There are more than enough articles, books, and websites out there offering guidance on the practice of living in the moment, or awareness. But a good deal of that literature never asks the most important questions: Aware of what, why, and to what end?
Some will respond, of course, that to ask that set of questions undermines the practice of awareness from the get-go. We should be open to whatever may present itself in the moment. That’s a fair criticism — to a point. But it is also the kind of criticism that fails to grapple with the truth that is inherent in the parable Jesus tells in Luke 11:24-26:
‘When an unclean spirit goes out of someone it wanders through waterless country looking for a place to rest, and not finding one it says, “I will go back to the home I came from.” But on arrival, finding it swept and tidied, it then goes off and brings seven other spirits more wicked than itself, and they go in and set up house there, and so that person ends up worse off than before.’ (Jerusalem Bible)

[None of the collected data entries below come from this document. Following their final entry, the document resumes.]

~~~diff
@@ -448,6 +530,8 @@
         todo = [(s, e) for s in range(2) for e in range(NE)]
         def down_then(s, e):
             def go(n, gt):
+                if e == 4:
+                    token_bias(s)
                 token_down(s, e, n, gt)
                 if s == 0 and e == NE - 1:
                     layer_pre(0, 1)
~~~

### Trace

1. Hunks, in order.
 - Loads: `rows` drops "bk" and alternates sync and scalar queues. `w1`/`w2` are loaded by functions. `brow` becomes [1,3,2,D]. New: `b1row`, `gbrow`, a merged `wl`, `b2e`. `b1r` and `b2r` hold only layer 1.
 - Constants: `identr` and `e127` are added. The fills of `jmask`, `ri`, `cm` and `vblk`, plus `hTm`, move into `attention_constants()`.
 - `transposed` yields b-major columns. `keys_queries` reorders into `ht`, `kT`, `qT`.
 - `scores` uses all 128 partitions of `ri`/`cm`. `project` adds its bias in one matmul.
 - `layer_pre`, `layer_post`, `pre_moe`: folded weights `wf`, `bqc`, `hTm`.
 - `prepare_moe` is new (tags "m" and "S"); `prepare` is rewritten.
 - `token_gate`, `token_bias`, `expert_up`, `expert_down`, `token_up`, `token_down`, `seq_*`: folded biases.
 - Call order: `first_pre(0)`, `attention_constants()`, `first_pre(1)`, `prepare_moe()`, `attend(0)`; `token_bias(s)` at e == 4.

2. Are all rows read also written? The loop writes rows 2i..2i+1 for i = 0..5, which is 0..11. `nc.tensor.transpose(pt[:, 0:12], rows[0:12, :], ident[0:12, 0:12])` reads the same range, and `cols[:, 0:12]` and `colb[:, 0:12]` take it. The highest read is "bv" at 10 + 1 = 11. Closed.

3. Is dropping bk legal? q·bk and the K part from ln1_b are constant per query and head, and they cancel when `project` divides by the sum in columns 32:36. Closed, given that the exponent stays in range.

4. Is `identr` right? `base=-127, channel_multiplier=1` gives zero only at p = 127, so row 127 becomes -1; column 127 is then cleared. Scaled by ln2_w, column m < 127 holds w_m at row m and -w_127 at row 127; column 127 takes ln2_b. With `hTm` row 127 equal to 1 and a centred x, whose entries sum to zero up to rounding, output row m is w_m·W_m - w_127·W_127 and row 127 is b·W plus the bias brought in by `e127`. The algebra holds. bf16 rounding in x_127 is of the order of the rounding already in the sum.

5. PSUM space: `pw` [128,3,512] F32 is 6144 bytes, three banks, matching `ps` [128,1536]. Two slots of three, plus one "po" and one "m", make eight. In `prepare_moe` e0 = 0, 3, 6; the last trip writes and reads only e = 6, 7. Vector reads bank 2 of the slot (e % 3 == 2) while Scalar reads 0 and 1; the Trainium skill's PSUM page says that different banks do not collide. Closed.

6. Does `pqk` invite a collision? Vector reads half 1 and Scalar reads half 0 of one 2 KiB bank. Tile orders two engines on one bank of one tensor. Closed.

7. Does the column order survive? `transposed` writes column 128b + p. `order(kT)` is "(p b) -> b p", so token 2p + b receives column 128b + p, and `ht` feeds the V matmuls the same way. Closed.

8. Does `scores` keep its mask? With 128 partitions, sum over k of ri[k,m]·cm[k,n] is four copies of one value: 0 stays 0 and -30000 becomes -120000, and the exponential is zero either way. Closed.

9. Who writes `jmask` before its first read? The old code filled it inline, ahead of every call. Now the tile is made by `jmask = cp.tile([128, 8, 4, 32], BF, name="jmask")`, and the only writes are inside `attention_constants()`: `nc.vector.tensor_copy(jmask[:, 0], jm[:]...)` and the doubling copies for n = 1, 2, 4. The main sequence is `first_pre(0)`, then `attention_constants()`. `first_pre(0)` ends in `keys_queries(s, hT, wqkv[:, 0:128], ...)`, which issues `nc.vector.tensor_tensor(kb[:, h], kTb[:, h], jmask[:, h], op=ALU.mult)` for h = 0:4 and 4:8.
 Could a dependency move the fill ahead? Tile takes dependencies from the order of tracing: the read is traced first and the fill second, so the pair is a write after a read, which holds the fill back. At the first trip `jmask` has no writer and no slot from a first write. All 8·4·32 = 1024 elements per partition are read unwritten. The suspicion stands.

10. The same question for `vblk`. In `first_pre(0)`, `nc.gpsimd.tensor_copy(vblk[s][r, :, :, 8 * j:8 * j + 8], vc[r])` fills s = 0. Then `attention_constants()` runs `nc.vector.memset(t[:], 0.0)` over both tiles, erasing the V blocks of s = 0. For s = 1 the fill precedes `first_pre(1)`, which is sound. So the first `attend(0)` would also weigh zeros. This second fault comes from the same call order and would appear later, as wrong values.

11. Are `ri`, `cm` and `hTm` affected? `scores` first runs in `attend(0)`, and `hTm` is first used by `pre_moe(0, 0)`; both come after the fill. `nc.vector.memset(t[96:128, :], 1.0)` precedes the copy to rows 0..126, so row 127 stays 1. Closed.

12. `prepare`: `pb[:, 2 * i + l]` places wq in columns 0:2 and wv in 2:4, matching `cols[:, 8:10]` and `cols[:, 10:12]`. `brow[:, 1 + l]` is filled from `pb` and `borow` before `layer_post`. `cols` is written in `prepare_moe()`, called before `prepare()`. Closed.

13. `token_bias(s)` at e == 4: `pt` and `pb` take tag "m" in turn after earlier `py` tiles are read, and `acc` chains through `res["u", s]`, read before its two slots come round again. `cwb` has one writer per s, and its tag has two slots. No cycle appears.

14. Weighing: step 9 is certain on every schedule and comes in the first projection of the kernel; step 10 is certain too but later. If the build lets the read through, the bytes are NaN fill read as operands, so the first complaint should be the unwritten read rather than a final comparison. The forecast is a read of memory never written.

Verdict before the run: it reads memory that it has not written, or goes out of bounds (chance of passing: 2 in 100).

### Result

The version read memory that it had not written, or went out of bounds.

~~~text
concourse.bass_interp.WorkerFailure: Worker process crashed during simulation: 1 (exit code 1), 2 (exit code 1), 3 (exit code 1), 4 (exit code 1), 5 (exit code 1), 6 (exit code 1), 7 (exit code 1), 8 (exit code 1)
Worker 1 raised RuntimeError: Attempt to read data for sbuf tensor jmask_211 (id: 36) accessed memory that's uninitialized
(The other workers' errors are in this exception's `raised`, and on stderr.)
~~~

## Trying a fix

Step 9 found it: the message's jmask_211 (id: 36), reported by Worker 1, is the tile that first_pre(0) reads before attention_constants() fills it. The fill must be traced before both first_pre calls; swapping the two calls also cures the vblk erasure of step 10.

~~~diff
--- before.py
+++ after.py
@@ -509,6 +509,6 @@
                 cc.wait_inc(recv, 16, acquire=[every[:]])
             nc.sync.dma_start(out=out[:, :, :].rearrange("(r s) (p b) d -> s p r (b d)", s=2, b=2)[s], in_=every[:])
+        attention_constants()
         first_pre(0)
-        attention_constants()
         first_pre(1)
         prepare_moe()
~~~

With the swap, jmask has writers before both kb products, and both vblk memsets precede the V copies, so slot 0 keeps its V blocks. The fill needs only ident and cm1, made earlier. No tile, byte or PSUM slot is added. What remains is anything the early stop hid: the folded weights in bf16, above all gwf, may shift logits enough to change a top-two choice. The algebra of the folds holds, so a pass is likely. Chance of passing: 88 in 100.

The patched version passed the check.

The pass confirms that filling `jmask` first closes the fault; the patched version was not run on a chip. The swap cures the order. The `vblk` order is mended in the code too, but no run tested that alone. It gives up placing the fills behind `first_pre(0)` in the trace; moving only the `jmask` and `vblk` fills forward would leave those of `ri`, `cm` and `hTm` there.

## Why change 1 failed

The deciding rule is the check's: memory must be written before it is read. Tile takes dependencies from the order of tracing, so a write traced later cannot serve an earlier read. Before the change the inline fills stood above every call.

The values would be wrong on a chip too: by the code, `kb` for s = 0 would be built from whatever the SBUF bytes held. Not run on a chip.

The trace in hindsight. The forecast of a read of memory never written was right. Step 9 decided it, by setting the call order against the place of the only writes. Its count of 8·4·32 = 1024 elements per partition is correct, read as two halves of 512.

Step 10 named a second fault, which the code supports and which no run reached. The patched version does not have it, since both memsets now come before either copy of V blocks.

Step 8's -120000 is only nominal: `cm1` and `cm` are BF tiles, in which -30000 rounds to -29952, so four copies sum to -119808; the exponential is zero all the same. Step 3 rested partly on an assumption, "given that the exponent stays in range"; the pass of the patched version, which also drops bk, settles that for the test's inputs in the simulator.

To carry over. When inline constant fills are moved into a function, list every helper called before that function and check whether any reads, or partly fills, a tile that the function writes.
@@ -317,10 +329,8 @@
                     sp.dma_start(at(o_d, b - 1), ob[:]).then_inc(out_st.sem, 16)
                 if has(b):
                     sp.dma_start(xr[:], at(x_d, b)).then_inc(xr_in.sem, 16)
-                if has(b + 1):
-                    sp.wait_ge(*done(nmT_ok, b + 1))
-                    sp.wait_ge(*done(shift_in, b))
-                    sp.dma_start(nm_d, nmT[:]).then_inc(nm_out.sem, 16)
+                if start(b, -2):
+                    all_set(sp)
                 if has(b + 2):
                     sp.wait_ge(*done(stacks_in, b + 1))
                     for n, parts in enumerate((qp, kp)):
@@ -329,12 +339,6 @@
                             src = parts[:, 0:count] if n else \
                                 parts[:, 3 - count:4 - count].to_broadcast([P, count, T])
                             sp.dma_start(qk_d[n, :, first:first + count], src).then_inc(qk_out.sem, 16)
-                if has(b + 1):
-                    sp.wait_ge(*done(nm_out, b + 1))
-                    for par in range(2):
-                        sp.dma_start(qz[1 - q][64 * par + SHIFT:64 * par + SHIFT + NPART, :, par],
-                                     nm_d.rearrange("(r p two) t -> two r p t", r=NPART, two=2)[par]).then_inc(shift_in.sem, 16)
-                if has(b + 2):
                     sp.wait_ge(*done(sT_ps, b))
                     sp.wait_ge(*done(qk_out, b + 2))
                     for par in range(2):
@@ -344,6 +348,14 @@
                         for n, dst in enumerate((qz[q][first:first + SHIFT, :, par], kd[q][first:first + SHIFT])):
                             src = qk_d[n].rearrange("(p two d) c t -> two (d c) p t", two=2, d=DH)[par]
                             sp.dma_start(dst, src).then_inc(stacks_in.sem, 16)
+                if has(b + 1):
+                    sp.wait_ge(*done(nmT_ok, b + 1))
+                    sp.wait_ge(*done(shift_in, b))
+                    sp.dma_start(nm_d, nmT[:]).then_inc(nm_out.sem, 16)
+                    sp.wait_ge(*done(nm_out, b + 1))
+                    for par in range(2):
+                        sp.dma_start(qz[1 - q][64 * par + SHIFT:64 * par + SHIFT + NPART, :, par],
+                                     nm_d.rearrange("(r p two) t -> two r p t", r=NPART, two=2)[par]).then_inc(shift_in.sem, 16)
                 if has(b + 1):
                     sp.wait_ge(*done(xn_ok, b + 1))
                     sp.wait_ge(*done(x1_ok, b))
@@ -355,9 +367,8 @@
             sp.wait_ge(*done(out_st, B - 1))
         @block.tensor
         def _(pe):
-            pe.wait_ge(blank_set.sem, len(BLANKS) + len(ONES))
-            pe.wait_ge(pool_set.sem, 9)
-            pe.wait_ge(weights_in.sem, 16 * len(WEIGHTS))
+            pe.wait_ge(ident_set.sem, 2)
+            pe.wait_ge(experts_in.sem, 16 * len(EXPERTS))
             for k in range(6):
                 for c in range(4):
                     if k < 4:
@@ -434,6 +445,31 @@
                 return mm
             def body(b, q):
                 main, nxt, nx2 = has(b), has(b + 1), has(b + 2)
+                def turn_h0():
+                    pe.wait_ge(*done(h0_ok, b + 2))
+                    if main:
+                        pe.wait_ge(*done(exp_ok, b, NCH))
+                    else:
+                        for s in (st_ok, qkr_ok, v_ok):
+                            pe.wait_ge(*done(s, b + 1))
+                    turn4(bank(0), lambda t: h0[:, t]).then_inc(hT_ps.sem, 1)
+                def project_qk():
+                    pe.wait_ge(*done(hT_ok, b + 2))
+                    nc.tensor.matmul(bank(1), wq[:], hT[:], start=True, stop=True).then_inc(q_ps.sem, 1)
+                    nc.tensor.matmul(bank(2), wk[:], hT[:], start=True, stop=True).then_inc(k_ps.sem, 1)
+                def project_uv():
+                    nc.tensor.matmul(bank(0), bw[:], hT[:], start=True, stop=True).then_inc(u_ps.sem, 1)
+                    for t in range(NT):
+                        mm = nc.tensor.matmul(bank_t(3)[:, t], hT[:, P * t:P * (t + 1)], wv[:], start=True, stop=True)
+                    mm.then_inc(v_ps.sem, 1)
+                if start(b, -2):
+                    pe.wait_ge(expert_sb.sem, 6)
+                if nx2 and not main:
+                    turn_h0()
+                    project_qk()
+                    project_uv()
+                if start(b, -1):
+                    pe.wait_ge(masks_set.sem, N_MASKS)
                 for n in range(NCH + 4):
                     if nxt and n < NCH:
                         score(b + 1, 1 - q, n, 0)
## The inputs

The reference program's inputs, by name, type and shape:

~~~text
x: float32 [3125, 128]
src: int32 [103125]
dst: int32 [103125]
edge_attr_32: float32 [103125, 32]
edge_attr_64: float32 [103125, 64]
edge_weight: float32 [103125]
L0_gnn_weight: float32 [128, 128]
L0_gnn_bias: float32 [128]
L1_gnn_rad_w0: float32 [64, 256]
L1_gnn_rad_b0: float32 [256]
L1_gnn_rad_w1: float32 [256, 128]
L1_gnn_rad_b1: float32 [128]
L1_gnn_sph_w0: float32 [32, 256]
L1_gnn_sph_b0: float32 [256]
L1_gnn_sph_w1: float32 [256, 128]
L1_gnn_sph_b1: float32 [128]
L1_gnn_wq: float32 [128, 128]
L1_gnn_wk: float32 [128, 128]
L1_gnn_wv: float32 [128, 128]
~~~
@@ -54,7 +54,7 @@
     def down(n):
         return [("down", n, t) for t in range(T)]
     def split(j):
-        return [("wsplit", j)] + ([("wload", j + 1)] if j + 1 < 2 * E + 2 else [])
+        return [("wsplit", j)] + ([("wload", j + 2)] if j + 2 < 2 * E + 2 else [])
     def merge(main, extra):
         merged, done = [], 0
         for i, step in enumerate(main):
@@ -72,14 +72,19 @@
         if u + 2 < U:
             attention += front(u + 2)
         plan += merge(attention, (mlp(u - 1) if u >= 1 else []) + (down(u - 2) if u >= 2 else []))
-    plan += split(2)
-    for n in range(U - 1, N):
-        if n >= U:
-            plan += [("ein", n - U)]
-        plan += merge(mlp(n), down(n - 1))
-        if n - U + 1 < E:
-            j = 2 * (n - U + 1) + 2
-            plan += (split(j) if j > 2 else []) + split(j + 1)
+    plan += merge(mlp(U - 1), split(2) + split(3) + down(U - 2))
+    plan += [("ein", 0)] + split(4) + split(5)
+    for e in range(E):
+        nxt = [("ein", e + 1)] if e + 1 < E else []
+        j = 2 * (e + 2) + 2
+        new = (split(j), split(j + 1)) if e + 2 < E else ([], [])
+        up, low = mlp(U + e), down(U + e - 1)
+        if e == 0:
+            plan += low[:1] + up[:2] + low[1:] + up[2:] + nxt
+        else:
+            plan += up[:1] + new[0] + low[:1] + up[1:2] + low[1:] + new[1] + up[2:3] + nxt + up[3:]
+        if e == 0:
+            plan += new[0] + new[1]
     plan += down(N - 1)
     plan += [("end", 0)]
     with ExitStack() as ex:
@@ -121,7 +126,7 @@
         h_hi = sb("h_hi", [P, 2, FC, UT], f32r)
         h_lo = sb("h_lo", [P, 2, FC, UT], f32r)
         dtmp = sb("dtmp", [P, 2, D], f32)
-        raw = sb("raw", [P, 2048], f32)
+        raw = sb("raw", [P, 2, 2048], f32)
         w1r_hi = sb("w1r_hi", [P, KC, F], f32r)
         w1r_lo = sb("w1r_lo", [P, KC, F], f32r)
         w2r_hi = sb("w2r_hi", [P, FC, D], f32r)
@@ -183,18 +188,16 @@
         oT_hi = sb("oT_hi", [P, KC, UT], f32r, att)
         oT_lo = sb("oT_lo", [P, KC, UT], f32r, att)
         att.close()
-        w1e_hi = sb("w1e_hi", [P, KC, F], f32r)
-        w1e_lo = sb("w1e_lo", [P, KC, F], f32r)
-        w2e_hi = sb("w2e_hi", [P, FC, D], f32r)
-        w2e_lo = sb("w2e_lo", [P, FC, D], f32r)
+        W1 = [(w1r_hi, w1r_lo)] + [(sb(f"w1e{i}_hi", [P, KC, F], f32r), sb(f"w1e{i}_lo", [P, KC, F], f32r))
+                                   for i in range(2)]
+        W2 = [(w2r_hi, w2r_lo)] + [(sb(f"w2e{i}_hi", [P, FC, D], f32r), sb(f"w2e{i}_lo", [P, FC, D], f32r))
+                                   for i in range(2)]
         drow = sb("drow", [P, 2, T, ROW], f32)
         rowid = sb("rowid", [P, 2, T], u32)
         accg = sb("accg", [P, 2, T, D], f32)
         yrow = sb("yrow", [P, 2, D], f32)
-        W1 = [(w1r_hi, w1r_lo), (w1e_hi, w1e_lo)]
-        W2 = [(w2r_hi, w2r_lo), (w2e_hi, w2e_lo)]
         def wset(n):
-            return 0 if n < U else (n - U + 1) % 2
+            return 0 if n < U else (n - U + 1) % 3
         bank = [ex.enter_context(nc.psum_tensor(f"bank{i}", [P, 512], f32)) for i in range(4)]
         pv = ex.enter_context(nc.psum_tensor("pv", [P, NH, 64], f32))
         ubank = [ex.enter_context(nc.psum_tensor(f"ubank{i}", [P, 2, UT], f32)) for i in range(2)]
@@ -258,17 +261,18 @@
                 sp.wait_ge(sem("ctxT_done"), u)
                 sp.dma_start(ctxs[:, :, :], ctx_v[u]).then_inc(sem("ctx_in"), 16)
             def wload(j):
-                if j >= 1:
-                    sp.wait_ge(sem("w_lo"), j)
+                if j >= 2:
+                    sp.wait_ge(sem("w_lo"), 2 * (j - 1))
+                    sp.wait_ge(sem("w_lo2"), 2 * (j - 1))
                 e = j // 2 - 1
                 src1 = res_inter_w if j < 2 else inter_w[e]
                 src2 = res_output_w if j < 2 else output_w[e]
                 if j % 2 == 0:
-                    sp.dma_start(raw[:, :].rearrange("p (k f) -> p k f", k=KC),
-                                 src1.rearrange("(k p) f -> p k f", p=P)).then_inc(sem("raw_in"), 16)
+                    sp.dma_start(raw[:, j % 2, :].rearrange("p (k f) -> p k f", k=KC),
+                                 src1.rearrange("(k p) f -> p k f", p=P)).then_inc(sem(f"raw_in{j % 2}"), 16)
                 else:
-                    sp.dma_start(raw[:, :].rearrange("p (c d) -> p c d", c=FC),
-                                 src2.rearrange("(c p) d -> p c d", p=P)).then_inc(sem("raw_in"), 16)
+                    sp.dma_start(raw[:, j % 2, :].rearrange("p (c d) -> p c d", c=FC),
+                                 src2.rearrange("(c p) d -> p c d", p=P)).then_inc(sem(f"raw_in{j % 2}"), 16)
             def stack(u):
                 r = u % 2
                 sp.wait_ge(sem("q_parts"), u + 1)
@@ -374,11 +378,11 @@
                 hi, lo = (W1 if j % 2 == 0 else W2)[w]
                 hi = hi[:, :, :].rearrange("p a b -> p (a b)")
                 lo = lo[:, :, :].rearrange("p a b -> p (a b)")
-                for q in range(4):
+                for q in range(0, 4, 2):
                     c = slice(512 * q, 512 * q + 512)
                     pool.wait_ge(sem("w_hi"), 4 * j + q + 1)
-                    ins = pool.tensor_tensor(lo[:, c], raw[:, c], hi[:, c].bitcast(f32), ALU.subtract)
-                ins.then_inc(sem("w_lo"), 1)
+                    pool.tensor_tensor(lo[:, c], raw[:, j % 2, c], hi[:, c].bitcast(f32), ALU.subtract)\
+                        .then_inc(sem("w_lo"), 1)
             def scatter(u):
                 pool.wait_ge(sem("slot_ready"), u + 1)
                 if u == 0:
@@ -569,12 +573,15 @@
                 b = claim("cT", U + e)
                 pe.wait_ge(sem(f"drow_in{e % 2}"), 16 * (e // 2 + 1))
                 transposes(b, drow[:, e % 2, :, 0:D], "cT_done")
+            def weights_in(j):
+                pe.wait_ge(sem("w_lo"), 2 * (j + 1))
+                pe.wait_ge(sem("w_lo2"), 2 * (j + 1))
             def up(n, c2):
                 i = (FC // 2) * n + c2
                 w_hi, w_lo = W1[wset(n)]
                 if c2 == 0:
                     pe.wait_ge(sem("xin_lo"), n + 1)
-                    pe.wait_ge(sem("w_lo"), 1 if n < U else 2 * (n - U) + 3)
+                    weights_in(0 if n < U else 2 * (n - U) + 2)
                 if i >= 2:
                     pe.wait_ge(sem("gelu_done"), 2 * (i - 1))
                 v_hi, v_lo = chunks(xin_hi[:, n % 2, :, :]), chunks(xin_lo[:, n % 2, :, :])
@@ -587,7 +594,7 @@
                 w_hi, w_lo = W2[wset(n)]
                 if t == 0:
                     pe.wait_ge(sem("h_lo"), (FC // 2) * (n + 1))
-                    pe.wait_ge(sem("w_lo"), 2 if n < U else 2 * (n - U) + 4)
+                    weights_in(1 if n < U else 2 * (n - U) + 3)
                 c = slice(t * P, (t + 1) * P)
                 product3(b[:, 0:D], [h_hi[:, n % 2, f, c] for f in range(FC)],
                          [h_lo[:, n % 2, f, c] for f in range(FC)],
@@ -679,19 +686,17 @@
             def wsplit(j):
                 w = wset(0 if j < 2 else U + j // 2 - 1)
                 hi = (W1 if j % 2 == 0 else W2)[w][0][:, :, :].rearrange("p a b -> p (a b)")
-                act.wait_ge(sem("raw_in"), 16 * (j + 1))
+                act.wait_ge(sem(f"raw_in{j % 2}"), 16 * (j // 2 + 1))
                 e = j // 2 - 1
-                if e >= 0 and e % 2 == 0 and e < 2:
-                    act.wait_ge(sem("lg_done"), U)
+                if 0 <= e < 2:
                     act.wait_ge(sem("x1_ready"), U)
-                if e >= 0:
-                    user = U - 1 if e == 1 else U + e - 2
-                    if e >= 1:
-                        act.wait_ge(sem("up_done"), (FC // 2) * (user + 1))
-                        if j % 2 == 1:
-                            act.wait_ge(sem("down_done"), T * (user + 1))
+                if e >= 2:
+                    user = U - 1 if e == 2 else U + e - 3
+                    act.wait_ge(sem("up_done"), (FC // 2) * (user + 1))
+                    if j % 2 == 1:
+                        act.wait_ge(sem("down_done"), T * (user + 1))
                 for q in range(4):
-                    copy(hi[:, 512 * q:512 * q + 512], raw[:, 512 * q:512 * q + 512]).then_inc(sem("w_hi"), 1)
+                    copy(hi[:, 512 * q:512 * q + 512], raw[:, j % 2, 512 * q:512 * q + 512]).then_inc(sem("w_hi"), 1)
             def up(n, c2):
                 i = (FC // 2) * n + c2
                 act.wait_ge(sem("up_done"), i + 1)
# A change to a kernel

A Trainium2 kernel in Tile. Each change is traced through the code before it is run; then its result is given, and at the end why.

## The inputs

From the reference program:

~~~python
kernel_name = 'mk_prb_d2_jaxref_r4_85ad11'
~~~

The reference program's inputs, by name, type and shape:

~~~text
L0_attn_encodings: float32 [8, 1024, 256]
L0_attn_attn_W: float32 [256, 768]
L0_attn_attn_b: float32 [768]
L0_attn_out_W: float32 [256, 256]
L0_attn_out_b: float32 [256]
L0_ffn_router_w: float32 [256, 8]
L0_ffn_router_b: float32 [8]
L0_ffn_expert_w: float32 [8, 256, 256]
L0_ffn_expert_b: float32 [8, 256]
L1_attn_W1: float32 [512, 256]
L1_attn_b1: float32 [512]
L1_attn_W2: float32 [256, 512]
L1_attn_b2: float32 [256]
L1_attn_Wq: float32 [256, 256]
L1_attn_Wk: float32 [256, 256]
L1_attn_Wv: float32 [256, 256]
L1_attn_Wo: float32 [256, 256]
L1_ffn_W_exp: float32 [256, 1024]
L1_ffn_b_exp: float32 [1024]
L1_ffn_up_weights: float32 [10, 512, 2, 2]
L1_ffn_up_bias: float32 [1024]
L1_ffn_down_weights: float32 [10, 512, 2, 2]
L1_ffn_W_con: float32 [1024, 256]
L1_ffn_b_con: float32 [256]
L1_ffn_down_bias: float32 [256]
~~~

Whatever the original point of the parable’s application may have been — and there is some debate on that score — this much is clear: From a Jewish and Christian perspective neither the moments of our lives, nor the spiritual disposition with which we approach them are utterly neutral. Or to put it another way: nature abhors a vacuum — especially spiritual vacuums.
From the vantage point of Christian spiritual practice, then, being present is about being present in the moment to the presence of the triune God. In that way, and in that way alone, is the meaning of any moment made clear to us.